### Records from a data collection
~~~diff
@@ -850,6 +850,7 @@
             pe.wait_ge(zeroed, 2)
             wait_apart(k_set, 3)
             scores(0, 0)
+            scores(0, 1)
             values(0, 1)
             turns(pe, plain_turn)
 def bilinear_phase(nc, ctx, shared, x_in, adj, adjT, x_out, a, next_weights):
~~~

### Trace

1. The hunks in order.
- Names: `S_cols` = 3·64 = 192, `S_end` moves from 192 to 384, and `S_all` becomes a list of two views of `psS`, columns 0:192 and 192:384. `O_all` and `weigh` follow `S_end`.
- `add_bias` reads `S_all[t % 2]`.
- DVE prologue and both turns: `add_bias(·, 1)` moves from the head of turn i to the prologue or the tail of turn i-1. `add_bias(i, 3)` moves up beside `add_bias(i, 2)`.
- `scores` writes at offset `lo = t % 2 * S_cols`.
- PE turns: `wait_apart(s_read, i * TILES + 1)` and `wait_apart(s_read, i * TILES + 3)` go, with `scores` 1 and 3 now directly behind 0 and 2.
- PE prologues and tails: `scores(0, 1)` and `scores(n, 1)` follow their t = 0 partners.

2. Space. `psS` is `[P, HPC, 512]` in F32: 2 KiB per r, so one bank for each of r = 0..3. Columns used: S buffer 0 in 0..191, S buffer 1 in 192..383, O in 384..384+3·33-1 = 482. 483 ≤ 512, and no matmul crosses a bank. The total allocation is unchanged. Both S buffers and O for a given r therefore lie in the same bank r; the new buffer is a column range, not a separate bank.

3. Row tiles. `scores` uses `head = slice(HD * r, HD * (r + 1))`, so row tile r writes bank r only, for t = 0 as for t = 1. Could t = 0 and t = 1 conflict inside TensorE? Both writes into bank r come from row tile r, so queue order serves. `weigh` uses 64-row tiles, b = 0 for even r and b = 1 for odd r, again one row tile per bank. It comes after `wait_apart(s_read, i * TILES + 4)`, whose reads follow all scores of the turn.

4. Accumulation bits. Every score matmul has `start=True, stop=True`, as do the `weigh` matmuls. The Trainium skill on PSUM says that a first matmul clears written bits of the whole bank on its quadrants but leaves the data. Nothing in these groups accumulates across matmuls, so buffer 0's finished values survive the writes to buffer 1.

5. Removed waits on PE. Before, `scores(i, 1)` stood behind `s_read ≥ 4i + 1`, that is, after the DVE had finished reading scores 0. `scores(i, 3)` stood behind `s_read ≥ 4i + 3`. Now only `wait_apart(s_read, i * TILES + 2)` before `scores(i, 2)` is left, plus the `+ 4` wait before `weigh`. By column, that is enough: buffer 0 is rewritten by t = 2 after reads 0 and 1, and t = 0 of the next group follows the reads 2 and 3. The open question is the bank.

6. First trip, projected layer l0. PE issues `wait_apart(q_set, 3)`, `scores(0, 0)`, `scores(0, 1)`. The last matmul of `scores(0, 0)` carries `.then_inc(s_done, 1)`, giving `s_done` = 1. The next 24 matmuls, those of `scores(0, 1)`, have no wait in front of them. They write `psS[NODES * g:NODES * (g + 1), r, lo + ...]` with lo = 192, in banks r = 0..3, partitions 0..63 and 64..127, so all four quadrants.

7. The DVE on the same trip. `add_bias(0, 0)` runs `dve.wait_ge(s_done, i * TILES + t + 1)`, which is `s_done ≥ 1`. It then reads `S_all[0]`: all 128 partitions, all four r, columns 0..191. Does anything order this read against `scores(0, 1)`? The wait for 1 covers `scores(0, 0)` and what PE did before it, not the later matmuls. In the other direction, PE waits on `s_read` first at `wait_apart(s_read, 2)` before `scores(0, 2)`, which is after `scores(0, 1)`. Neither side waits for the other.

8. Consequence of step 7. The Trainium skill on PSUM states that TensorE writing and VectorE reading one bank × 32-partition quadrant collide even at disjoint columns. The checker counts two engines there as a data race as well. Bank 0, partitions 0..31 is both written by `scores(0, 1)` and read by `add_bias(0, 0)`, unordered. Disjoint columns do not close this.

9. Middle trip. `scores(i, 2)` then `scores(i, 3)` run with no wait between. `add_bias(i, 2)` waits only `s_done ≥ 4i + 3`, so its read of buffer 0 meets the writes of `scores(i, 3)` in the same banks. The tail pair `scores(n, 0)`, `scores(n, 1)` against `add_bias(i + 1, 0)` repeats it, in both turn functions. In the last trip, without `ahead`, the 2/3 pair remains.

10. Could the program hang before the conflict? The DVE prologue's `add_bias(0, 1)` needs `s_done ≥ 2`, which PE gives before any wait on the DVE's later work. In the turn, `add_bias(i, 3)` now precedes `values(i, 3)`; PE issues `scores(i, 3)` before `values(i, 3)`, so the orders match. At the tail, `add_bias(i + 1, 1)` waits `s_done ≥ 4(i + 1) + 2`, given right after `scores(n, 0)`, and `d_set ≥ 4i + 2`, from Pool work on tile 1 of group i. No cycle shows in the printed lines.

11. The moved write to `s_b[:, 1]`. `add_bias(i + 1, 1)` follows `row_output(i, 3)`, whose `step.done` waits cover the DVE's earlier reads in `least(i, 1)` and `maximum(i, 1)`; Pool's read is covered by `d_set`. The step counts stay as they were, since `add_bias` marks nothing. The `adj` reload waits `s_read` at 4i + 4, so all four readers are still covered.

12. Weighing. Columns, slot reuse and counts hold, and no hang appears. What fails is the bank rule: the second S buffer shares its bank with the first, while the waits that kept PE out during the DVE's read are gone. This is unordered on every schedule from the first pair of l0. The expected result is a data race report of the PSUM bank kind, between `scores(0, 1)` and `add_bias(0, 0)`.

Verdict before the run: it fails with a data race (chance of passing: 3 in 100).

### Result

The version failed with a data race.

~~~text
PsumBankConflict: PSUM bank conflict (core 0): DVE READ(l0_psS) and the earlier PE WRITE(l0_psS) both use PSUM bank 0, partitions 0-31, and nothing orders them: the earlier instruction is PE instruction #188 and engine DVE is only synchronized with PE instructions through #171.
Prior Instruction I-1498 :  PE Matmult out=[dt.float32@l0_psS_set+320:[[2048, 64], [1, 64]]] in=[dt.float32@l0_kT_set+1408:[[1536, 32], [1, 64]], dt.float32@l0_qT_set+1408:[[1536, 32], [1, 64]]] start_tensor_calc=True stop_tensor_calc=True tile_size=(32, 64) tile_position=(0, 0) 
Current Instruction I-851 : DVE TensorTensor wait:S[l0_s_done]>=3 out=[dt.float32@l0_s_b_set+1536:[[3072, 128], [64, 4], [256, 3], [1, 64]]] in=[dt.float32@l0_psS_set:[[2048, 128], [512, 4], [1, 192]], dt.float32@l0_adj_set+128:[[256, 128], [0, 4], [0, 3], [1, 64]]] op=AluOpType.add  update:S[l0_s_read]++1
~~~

==

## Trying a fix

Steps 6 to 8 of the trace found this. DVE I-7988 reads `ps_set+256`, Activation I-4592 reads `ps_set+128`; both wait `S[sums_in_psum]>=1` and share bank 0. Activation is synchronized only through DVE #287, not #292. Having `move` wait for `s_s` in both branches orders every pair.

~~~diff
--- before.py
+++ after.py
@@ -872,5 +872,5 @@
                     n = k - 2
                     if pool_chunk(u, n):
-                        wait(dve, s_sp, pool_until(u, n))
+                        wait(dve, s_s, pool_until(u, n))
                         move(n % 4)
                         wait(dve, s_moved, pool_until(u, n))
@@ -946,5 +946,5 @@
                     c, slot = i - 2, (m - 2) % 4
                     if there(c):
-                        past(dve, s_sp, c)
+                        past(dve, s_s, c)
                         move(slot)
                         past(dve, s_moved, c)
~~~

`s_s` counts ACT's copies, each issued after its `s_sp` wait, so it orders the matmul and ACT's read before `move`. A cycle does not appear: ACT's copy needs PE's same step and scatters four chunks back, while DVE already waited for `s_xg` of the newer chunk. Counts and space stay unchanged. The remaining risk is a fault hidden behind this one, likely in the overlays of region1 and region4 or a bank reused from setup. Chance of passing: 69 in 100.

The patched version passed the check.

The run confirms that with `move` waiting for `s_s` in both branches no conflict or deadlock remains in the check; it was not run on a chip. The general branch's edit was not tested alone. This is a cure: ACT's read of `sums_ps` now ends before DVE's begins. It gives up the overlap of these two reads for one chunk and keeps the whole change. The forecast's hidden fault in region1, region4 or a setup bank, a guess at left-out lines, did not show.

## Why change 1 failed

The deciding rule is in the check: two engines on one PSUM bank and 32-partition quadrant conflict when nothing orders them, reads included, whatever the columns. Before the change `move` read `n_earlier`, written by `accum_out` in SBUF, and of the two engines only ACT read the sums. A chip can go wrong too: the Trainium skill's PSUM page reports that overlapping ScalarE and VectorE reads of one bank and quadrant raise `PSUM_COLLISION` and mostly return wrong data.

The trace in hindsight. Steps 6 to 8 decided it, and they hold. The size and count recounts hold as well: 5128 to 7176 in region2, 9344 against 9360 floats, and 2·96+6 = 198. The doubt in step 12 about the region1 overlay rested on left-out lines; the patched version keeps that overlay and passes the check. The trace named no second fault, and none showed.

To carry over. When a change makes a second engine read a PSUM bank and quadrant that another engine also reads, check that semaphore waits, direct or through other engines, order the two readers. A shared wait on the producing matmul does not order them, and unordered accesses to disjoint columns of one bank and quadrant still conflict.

---

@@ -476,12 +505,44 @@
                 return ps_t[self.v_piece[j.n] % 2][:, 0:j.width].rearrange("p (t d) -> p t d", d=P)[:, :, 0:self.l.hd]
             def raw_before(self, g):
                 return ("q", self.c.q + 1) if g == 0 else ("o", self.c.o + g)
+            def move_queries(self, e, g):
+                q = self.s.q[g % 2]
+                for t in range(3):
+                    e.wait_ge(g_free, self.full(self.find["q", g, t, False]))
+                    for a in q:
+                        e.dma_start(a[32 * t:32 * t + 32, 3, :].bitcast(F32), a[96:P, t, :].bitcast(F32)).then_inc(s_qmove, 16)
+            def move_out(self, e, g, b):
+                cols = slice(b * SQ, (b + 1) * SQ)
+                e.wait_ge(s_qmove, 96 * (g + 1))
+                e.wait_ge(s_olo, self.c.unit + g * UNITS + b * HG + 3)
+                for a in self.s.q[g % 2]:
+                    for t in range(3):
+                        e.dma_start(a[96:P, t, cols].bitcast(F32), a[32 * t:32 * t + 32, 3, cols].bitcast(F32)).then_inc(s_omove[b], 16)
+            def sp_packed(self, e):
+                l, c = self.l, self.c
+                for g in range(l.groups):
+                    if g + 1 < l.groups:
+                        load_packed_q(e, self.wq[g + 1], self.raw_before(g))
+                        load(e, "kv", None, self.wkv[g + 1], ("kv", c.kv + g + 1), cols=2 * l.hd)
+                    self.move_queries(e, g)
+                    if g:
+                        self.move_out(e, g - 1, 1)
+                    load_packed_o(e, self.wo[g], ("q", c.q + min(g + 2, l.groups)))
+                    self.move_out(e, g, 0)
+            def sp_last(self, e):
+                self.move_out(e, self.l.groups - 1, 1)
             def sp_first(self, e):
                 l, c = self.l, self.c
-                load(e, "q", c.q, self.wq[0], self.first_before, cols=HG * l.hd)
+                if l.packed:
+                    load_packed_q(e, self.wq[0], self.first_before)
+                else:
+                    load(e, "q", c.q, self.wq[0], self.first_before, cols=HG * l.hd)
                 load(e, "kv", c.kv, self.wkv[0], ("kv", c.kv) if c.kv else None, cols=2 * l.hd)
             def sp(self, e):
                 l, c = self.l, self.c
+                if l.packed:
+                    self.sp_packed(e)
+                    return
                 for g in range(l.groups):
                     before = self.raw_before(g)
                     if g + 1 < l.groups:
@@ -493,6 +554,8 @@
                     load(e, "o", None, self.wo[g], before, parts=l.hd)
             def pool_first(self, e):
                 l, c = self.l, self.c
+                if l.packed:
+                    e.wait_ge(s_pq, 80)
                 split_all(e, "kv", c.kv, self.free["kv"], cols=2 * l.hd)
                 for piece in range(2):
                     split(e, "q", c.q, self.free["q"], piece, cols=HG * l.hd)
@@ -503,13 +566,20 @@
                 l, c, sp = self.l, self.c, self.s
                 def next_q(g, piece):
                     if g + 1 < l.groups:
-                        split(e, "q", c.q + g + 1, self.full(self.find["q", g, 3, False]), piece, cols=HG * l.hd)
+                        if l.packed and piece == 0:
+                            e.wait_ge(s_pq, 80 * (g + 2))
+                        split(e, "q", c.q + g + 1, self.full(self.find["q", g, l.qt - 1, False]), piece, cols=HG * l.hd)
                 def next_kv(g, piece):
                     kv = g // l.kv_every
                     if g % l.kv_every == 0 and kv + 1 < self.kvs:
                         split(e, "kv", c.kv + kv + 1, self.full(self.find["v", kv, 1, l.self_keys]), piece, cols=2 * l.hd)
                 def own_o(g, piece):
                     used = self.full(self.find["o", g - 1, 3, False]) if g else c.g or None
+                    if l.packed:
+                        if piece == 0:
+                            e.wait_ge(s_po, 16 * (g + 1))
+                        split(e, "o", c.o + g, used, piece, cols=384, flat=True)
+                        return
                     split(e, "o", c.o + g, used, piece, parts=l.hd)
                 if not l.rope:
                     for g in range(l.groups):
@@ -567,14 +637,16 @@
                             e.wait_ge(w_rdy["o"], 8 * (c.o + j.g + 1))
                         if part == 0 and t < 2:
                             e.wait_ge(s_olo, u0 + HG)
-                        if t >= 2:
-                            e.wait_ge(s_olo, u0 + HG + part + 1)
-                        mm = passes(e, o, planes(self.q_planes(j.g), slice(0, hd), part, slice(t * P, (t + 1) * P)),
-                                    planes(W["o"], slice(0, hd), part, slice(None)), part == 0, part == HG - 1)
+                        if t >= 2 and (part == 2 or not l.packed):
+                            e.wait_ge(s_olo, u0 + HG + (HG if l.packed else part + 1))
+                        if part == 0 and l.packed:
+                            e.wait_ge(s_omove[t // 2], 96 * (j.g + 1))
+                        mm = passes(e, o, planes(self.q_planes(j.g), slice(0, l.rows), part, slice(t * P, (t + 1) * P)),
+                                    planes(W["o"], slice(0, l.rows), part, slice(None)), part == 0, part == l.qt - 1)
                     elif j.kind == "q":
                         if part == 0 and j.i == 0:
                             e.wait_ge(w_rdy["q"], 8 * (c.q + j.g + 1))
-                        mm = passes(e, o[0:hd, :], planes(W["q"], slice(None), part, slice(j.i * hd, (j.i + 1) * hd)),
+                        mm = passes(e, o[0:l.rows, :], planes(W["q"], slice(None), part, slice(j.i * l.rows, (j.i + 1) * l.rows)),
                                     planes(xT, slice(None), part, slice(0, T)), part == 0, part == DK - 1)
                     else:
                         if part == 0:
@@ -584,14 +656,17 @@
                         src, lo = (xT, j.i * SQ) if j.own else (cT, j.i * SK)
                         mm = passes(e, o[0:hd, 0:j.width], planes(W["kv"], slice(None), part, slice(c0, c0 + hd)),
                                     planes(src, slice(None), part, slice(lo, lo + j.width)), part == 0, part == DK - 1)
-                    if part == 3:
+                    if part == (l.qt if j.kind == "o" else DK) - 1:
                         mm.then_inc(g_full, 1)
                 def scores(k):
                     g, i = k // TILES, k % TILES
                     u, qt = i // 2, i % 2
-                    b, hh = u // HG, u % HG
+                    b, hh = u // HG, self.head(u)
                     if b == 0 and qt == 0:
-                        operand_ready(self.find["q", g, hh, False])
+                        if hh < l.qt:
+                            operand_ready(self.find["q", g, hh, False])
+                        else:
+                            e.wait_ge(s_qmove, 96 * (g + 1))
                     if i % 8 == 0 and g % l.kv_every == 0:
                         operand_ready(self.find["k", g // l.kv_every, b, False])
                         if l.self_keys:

### Task details
Search the entries for the word "moves" and gather every line where it appears.

### Response
- Names: `S_cols` = 3·64 = 192, `S_end` moves from 192 to 384, and `S_all` becomes a list of two views of `psS`, columns 0:192 and 192:384. `O_all` and `weigh` follow `S_end`.
- DVE prologue and both turns: `add_bias(·, 1)` moves from the head of turn i to the prologue or the tail of turn i-1. `add_bias(i, 3)` moves up beside `add_bias(i, 2)`.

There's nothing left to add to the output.